** Opening Input data block **

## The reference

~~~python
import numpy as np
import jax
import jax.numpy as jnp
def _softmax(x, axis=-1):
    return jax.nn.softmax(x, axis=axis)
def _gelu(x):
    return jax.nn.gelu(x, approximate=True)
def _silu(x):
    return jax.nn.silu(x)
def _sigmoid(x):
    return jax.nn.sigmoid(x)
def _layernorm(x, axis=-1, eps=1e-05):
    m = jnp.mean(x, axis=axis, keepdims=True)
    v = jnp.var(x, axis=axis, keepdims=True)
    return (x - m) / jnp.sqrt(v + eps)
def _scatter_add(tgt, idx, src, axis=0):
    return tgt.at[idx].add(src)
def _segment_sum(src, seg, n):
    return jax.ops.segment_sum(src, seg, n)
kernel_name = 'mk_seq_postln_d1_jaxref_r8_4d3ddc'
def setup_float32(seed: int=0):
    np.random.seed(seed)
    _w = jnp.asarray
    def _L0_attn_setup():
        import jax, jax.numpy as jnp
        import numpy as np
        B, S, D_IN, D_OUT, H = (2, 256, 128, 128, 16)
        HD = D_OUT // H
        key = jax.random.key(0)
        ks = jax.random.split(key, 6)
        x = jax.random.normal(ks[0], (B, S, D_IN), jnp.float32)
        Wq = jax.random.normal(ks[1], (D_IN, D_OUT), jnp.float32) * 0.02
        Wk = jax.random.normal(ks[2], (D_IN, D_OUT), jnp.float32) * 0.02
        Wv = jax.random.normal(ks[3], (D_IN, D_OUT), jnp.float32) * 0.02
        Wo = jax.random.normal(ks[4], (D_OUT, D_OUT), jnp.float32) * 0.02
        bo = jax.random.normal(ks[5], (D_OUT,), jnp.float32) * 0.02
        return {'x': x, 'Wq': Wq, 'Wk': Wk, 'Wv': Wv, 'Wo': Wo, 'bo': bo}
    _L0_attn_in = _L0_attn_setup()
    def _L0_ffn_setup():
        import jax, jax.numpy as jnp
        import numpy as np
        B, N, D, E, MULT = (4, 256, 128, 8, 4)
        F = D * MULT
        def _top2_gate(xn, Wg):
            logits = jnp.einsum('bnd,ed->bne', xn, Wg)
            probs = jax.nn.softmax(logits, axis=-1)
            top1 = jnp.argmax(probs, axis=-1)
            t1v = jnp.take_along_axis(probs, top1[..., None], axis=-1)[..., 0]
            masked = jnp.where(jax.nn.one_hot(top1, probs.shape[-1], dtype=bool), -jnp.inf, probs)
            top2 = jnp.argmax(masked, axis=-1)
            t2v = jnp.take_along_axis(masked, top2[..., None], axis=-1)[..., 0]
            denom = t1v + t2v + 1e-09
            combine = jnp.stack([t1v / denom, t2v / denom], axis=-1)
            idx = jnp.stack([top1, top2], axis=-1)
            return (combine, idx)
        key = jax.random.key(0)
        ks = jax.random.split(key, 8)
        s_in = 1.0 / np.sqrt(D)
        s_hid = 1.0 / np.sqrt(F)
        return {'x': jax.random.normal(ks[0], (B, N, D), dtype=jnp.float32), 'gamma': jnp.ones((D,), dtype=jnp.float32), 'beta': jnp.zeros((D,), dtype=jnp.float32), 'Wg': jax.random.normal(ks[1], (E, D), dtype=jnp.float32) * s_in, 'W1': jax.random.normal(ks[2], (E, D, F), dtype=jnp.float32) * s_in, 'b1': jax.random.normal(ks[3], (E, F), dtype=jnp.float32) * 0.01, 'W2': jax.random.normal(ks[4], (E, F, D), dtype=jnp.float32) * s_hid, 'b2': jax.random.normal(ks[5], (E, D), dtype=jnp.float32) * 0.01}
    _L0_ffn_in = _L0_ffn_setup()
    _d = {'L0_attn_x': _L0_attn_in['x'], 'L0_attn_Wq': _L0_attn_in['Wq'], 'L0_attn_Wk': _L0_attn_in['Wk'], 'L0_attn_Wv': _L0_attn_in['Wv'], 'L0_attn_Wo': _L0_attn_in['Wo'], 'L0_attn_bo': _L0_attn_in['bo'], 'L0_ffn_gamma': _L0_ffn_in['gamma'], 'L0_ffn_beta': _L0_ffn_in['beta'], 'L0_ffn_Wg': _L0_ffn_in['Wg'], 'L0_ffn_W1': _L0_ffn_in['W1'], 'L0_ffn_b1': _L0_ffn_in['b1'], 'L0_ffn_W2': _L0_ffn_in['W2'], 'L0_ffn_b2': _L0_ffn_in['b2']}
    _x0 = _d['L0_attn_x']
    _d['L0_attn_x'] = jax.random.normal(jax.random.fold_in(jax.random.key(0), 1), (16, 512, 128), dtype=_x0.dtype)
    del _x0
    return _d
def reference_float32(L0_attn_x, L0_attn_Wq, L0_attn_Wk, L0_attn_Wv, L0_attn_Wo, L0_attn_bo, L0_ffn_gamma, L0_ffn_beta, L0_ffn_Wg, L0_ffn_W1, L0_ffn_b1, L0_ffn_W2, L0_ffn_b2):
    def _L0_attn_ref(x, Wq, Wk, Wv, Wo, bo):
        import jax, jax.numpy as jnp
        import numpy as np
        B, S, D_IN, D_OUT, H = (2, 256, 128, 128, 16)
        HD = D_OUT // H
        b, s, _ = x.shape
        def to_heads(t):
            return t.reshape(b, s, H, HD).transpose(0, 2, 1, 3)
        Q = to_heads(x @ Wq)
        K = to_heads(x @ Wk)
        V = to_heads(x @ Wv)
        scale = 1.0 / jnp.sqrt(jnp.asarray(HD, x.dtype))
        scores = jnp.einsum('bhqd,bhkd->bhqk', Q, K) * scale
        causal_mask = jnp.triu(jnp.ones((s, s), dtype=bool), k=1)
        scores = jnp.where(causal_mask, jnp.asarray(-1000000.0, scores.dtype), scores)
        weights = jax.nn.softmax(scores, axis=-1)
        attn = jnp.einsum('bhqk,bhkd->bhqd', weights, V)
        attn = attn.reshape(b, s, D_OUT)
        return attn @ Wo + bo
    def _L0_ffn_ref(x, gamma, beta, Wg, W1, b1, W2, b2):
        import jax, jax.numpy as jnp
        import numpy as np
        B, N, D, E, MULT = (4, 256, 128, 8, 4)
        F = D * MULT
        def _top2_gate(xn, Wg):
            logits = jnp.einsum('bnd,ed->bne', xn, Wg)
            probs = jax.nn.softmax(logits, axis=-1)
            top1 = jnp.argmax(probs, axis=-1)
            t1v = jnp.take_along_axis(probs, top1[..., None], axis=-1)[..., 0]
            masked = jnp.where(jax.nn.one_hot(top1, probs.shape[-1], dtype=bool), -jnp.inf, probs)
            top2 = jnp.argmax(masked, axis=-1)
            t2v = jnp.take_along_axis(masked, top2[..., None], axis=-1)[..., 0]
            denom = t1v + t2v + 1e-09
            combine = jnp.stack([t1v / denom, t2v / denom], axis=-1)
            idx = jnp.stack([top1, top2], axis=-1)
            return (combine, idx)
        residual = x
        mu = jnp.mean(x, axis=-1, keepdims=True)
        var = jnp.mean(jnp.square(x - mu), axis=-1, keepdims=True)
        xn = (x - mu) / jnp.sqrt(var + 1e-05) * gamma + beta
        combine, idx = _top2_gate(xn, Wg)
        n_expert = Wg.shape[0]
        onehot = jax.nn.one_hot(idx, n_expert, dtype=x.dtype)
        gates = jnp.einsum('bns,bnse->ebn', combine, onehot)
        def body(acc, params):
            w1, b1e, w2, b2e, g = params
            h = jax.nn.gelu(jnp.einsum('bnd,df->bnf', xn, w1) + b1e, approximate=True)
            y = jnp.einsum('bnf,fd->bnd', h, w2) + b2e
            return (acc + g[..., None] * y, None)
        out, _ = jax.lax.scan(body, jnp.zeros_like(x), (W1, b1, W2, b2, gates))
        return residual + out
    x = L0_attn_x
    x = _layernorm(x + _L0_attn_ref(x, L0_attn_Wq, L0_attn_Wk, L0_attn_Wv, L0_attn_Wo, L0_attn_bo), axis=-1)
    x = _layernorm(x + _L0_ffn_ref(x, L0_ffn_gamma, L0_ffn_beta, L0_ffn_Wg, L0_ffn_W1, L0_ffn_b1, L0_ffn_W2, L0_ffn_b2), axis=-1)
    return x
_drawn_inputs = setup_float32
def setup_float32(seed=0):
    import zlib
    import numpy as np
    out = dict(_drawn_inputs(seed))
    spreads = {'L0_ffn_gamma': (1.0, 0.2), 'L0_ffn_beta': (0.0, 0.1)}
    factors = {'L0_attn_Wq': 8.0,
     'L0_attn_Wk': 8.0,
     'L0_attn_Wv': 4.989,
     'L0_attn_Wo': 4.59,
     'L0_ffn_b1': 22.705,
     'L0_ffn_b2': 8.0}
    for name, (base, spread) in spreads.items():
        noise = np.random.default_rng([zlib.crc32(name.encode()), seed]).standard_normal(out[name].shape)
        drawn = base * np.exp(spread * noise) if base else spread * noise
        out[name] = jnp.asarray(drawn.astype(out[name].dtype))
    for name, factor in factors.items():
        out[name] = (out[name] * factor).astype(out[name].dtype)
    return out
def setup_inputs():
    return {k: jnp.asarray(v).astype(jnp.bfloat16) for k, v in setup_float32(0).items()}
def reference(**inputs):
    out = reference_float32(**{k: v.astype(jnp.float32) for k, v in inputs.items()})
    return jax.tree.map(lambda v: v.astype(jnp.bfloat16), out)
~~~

** Closing Input data block **

** Exercise prompt **
When you reach the line containing "V = to_heads(x @ Wv)" in the data above, start copying exactly, and stop after the line containing "causal_mask = jnp.triu(jnp.ones((s, s), dtype=bool), k=1)".

** Exercise response **
        V = to_heads(x @ Wv)
        scale = 1.0 / jnp.sqrt(jnp.asarray(HD, x.dtype))
        scores = jnp.einsum('bhqd,bhkd->bhqk', Q, K) * scale
        causal_mask = jnp.triu(jnp.ones((s, s), dtype=bool), k=1)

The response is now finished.